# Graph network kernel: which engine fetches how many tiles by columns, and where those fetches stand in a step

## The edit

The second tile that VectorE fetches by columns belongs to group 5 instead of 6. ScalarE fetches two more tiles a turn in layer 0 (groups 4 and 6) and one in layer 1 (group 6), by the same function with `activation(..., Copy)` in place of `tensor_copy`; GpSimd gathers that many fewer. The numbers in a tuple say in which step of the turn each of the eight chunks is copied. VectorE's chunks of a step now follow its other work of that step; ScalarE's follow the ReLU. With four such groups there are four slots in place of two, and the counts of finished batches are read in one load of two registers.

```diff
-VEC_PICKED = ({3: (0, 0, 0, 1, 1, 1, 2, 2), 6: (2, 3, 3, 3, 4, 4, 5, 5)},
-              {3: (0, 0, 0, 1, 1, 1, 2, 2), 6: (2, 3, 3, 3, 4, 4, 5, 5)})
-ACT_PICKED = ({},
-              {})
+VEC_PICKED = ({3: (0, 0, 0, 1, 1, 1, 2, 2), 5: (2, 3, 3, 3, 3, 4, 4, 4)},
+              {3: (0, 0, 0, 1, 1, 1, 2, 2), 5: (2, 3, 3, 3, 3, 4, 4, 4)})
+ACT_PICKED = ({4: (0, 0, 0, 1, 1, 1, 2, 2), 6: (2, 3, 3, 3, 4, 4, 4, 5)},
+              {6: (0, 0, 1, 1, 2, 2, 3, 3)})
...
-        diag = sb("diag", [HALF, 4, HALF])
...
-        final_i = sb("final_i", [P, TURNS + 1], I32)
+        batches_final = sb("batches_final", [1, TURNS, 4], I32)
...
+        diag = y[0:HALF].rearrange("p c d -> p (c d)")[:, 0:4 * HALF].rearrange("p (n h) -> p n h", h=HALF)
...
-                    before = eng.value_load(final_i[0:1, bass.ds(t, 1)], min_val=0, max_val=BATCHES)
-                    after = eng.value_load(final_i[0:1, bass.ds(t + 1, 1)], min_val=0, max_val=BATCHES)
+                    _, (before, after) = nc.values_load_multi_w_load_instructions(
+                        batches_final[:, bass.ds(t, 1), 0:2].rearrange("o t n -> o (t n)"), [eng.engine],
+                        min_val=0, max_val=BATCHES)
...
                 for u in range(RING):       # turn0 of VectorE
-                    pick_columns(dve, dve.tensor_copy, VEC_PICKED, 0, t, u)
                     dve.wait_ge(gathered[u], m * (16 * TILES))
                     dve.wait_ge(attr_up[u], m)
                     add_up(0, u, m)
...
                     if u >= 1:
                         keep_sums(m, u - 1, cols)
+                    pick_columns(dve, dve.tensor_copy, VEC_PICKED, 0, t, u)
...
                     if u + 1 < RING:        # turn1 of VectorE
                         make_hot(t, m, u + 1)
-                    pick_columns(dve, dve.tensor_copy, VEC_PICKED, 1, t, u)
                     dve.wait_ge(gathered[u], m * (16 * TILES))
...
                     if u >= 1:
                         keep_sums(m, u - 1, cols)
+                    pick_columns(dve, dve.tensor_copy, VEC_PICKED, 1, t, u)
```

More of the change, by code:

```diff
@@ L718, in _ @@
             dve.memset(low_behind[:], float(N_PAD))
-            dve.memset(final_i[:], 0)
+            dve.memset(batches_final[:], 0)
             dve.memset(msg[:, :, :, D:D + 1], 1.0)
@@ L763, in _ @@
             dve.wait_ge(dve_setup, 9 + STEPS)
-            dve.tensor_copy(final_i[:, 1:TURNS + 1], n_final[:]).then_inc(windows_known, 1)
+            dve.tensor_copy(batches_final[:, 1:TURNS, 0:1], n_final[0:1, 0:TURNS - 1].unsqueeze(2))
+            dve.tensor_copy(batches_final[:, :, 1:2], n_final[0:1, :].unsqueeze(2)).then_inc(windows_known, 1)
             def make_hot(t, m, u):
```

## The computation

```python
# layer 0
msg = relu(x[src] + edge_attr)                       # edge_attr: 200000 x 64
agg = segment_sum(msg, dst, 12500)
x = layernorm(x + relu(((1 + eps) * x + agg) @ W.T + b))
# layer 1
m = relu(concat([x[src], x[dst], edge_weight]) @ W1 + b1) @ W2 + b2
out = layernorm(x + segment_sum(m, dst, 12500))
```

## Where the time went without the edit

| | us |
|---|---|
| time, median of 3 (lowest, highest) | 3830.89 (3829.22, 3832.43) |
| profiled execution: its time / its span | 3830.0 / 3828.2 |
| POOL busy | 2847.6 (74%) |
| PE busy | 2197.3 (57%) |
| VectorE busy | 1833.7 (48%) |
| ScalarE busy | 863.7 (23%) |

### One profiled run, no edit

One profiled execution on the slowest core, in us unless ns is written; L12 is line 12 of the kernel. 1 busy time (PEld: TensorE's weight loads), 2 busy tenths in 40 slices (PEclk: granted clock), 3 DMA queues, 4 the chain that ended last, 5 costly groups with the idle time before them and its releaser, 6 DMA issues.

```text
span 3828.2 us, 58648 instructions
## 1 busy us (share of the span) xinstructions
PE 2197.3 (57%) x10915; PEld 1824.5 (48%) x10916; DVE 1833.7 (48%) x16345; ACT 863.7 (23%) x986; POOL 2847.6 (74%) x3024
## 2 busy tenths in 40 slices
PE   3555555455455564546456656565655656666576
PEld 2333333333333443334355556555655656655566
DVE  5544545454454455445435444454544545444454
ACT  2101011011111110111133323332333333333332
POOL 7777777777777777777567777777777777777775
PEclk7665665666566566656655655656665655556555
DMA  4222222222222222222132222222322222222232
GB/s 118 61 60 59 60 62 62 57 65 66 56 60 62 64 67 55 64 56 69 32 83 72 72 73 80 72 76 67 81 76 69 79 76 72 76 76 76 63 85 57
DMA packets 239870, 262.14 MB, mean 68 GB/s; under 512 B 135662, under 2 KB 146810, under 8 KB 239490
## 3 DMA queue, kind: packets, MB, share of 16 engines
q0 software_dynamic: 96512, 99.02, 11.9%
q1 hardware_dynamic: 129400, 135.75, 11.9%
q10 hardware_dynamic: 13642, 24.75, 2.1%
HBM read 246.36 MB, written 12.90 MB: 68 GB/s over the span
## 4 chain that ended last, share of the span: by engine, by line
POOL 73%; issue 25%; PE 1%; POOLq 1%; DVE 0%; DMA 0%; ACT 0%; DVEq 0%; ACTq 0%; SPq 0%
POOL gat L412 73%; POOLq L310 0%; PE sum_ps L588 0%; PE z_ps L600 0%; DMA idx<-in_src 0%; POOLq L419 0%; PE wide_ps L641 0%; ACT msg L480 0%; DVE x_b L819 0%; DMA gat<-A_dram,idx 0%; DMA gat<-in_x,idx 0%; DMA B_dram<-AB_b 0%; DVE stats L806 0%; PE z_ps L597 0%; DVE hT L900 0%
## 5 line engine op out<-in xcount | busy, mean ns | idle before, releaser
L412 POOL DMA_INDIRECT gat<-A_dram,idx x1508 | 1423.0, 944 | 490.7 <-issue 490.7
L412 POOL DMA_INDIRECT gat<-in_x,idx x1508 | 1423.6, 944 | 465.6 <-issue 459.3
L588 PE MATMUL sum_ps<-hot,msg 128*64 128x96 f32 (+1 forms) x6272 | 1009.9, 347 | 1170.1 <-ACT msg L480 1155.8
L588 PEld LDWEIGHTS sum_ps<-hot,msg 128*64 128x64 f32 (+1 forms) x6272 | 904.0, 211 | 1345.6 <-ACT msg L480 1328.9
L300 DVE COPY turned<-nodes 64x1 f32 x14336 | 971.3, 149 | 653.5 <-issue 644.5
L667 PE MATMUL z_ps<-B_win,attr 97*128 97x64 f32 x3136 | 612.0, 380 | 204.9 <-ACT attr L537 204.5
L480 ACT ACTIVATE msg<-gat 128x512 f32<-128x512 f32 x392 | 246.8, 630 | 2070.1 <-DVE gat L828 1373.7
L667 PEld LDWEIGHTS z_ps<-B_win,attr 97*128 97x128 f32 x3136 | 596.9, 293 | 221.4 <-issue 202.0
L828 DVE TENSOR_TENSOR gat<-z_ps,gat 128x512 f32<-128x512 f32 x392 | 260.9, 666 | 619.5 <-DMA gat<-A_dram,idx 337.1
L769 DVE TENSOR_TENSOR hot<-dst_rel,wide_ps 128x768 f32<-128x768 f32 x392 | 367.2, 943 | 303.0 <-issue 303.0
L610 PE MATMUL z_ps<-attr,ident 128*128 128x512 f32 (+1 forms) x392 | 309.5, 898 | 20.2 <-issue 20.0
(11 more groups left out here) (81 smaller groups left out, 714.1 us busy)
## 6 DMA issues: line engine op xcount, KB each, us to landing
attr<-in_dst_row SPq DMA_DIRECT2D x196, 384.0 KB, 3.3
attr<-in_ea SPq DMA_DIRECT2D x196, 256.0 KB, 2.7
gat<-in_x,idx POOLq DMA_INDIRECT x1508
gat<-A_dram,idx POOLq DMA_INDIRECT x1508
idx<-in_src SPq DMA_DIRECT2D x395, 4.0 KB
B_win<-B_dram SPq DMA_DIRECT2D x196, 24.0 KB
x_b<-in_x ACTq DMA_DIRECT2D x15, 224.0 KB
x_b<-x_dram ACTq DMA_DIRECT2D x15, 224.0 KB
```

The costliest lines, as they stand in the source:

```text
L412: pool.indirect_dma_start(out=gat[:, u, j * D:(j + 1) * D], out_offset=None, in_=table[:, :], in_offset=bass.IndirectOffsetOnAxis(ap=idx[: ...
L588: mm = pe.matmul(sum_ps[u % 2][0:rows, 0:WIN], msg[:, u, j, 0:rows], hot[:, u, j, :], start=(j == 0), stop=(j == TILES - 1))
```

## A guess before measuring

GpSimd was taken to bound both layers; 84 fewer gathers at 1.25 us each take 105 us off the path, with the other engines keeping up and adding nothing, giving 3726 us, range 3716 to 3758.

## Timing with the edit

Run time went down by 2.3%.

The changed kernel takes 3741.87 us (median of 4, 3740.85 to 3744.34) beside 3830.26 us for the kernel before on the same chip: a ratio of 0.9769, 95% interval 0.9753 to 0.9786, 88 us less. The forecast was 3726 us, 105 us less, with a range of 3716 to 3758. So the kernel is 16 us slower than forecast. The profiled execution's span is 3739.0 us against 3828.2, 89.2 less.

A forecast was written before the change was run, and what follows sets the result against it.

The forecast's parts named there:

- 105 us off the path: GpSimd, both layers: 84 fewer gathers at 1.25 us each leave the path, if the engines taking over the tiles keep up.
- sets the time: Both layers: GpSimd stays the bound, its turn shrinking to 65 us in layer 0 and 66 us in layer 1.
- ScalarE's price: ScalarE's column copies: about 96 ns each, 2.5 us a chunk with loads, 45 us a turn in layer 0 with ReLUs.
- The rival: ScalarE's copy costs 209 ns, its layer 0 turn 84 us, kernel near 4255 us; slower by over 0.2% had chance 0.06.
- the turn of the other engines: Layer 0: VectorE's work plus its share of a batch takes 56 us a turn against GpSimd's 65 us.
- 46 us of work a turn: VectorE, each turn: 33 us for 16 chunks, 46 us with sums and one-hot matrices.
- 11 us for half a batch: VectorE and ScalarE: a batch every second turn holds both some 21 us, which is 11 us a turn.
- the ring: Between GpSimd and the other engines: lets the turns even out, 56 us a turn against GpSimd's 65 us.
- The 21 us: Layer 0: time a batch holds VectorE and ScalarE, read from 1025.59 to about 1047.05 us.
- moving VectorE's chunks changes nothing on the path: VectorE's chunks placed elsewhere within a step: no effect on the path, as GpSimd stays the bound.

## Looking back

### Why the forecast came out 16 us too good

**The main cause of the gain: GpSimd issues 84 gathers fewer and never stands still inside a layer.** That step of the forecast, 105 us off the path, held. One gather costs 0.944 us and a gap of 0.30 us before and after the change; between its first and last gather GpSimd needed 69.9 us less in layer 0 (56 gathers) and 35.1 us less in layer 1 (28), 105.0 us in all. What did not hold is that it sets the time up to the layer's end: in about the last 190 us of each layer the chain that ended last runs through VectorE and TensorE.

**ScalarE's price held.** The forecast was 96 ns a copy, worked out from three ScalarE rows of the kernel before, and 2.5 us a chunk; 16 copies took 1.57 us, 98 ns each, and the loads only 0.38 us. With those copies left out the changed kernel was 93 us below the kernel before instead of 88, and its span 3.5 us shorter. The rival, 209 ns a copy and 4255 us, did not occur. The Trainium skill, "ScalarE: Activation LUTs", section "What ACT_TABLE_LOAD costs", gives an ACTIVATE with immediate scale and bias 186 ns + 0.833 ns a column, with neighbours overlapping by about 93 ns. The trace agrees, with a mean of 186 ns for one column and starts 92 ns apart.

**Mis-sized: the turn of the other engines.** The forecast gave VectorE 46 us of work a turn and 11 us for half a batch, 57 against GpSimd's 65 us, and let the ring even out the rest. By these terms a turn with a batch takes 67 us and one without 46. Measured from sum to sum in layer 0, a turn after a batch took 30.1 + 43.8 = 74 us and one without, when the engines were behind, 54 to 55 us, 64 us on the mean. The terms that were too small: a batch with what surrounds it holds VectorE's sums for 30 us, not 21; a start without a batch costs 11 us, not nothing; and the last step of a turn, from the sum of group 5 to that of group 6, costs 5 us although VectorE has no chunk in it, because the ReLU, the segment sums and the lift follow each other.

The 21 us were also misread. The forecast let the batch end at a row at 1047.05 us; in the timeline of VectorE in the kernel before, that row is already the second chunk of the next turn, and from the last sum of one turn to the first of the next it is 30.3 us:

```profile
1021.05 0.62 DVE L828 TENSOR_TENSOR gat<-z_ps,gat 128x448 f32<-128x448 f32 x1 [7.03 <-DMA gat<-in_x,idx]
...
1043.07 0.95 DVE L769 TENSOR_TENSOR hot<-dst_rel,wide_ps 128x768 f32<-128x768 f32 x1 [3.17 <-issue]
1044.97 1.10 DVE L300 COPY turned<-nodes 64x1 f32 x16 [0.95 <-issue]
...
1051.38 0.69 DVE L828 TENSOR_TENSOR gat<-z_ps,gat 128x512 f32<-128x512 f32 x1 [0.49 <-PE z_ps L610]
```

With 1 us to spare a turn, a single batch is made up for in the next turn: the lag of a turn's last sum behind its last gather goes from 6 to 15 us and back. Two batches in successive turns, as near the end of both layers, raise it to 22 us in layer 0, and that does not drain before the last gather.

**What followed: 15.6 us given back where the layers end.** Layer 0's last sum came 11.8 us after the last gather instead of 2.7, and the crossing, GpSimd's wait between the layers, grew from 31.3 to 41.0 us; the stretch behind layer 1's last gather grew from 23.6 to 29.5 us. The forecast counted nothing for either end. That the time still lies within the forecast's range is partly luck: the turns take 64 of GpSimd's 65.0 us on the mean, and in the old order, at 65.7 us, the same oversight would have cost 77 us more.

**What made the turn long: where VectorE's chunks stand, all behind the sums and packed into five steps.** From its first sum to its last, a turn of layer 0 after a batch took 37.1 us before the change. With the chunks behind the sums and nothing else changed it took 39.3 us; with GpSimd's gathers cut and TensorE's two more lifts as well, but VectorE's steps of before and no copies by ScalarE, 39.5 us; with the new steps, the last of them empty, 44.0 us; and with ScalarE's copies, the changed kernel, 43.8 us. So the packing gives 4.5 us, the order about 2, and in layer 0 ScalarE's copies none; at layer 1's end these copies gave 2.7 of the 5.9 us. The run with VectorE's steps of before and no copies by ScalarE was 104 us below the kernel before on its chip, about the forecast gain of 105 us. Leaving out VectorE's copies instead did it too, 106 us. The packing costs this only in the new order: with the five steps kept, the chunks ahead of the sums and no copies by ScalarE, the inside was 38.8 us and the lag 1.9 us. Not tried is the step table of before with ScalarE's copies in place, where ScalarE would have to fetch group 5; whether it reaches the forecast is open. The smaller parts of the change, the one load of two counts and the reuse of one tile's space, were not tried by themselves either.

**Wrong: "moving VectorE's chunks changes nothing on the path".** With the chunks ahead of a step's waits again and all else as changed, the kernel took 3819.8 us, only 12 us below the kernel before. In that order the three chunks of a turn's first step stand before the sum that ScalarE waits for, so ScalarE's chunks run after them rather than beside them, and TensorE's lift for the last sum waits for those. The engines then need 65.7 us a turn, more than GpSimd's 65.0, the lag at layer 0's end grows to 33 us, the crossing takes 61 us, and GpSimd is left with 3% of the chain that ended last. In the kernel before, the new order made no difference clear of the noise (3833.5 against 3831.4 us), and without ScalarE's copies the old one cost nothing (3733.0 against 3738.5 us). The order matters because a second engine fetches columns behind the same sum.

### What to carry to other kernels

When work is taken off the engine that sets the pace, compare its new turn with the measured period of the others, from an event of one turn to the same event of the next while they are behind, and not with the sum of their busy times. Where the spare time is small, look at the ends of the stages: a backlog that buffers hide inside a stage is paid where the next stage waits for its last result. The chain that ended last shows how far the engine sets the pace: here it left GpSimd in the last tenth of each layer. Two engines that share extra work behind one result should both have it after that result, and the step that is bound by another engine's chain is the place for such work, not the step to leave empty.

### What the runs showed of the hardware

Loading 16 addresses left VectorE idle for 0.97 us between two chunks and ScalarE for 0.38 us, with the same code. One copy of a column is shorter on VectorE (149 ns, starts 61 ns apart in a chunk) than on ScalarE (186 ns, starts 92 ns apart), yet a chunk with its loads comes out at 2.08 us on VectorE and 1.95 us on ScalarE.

**To do**
Could you set down, word for word, only the lines above from the line with "## Where the time went without the edit" to the line with "### One profiled run, no edit", including both?

**Exercise answer**
## Where the time went without the edit

| | us |
|---|---|
| time, median of 3 (lowest, highest) | 3830.89 (3829.22, 3832.43) |
| profiled execution: its time / its span | 3830.0 / 3828.2 |
| POOL busy | 2847.6 (74%) |
| PE busy | 2197.3 (57%) |
| VectorE busy | 1833.7 (48%) |
| ScalarE busy | 863.7 (23%) |

### One profiled run, no edit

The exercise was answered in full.